Docosahexaenoic acid (DHA) (22:6) is a polyunsaturated fatty acid of the n - 3 series which is believed to be a molecular target for lipid peroxides (LPO) formation. Its ubiquitous nature in the nervous tissue renders it particularly vulnerable to oxidative stress, which is high in brain during normal activity because of high oxygen consumption and generation of reactive oxygen species (ROS). Under steady state conditions potentially harmful ROS and LPO are maintained at low levels due to a strong antioxidant defense mechanism, which involves several enzymes and low molecular weight reducing compounds.
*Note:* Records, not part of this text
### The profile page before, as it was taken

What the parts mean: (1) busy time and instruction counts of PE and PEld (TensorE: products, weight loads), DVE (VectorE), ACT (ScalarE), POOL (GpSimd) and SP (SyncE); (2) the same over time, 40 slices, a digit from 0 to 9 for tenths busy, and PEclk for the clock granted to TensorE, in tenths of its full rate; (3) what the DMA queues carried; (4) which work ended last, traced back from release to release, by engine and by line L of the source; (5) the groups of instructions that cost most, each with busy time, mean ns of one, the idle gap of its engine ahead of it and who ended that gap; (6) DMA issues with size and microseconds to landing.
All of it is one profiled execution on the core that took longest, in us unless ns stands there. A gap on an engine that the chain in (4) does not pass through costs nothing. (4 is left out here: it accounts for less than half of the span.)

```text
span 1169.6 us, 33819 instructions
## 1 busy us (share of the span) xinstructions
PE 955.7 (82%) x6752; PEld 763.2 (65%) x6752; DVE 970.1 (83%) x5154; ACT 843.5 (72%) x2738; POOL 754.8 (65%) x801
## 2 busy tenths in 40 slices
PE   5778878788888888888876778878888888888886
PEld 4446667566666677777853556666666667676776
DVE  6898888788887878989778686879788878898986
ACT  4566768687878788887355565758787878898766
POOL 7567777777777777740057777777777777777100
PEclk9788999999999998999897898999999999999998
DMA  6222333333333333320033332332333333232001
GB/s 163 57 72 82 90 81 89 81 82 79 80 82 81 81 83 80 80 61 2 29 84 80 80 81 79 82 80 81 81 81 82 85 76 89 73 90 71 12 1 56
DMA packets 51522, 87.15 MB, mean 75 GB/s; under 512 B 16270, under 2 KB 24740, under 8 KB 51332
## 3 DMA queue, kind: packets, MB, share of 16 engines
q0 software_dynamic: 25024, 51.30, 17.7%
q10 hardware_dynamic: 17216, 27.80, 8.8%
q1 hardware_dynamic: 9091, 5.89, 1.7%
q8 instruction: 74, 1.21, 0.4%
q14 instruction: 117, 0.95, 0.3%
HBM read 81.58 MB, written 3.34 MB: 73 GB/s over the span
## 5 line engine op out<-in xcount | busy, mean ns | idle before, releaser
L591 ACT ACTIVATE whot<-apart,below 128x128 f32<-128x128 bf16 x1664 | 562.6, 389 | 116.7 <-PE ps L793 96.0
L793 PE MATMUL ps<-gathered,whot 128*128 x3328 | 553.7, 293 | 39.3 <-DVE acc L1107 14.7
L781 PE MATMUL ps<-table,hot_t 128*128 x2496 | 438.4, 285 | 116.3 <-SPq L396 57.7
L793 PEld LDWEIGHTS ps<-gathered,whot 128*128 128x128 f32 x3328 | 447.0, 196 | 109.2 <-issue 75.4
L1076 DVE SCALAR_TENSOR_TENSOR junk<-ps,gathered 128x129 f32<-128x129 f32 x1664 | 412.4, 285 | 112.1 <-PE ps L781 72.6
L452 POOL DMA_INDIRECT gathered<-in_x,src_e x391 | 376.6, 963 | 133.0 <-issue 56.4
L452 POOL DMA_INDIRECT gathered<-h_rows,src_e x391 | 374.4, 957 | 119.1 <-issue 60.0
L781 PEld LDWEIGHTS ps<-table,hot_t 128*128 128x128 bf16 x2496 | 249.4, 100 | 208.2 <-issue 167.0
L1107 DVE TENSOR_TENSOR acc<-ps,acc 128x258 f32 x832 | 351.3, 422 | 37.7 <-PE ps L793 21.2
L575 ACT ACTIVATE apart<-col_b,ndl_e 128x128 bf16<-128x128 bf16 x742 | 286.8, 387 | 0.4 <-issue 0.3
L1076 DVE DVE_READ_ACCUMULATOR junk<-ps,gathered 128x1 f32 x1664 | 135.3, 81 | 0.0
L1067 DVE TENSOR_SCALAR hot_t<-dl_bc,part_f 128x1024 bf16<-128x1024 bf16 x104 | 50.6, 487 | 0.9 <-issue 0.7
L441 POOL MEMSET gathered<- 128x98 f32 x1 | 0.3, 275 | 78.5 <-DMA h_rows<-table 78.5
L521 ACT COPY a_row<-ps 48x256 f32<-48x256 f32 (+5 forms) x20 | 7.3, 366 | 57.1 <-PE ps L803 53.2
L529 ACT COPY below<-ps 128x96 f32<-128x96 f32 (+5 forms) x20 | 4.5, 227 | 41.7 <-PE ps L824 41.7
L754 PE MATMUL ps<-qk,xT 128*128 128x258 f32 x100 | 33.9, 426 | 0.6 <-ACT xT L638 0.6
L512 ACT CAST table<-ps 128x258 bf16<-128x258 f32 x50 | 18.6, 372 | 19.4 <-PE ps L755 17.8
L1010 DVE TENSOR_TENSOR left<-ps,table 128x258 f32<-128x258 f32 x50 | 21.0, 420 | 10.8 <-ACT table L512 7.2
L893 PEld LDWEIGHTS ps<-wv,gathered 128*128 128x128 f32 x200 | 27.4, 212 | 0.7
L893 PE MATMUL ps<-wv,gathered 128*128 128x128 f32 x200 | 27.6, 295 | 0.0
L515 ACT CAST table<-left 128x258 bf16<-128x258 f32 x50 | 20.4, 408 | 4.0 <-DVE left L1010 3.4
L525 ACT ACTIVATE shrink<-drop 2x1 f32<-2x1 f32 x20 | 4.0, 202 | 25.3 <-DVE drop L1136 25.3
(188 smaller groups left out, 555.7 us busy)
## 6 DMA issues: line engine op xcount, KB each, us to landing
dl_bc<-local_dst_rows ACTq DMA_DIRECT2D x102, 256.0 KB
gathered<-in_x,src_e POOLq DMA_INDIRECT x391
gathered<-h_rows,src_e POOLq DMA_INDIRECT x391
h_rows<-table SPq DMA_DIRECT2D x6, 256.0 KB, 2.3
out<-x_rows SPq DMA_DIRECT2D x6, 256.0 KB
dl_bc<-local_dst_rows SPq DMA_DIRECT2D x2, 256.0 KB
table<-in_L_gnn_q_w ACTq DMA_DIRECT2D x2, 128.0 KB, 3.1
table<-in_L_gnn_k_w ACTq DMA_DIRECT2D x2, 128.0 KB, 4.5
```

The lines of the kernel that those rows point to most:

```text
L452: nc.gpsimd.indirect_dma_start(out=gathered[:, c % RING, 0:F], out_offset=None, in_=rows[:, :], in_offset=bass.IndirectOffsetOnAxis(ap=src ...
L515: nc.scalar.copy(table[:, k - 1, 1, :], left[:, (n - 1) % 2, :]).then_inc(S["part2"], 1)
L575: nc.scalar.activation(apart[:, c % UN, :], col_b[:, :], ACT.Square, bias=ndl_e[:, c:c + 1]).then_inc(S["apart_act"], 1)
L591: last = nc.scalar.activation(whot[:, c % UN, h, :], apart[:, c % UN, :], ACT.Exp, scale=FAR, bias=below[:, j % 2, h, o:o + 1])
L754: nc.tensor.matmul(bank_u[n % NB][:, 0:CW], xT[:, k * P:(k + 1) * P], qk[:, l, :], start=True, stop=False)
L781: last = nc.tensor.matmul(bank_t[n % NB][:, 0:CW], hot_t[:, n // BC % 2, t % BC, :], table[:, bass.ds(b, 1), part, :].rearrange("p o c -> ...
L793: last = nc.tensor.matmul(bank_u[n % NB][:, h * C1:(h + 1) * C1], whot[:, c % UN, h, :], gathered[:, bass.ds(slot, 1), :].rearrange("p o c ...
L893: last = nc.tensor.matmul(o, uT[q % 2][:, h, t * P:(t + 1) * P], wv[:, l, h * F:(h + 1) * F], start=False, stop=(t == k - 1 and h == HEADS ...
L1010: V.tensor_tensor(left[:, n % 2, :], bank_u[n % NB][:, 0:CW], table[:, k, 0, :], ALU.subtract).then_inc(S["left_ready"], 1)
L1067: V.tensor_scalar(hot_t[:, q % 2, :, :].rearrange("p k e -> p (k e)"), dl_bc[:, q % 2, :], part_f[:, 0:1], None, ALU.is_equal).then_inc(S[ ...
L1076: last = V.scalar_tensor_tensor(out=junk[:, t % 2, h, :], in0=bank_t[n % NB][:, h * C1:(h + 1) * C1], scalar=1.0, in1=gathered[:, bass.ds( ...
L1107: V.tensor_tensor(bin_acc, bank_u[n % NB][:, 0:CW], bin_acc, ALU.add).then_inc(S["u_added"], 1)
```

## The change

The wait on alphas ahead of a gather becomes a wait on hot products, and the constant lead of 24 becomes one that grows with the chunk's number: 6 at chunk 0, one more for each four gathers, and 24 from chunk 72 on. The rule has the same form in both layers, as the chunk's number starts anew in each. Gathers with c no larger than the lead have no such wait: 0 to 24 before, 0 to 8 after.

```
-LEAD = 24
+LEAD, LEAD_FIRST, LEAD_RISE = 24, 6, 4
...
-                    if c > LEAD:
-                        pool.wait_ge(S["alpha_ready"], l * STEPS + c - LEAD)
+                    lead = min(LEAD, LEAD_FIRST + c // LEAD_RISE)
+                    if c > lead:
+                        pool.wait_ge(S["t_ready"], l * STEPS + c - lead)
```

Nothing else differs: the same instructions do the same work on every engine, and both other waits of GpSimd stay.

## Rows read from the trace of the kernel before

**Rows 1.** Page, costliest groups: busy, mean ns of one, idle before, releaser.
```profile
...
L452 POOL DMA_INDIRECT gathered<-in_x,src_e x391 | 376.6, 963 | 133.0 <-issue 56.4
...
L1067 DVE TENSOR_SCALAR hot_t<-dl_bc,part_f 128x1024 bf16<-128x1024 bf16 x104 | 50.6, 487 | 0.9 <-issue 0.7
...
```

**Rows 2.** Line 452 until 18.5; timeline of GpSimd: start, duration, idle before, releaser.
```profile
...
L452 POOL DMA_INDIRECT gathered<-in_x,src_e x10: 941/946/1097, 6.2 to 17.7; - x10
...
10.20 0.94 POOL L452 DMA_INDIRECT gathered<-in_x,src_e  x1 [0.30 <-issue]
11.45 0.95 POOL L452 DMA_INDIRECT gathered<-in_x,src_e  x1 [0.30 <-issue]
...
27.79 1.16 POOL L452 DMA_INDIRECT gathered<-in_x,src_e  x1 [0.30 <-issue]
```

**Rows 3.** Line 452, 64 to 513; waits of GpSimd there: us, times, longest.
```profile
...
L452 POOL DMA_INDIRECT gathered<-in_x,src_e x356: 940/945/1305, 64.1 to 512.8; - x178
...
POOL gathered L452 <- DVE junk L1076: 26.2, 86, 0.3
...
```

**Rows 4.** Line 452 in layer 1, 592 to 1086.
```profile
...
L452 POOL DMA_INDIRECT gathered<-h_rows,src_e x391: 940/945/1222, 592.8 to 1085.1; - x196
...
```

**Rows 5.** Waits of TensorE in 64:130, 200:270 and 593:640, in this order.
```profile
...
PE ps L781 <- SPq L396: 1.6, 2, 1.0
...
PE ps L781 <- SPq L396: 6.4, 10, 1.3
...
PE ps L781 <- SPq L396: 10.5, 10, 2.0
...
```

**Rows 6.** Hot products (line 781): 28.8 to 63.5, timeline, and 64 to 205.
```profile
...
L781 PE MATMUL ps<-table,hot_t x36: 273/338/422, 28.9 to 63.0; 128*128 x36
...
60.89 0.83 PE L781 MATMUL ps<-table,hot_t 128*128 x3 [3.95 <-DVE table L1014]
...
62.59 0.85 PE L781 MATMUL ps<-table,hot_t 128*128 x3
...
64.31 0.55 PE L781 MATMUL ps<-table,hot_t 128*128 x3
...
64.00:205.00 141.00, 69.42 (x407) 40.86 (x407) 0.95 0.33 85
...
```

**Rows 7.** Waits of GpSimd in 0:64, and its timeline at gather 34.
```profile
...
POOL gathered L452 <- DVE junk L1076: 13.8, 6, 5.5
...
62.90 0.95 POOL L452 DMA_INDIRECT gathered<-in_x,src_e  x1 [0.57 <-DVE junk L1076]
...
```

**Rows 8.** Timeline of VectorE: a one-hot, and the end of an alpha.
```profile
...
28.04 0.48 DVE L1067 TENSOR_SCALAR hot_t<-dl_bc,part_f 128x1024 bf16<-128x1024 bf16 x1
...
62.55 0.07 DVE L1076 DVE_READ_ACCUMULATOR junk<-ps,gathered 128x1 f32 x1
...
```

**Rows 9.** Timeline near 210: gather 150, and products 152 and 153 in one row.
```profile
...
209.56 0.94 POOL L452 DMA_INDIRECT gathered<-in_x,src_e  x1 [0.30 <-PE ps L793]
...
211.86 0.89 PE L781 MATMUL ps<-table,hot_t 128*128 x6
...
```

The present review emphasizes a paradox: a discrepancy between the expected high oxidability of the DHA molecule due to its high degree of unsaturation and certain experimental results which would indicate no change or even decreased lipid peroxidation when brain tissue is supplied or enriched with DHA. The following is a critical review of the experimental data relating DHA levels in the brain to lipid peroxidation and oxidative damage there. A neuroprotective role for DHA, possibly in association with the vinyl ether (VE) linkage of plasmalogens (pPLs) in combating free radicals is proposed.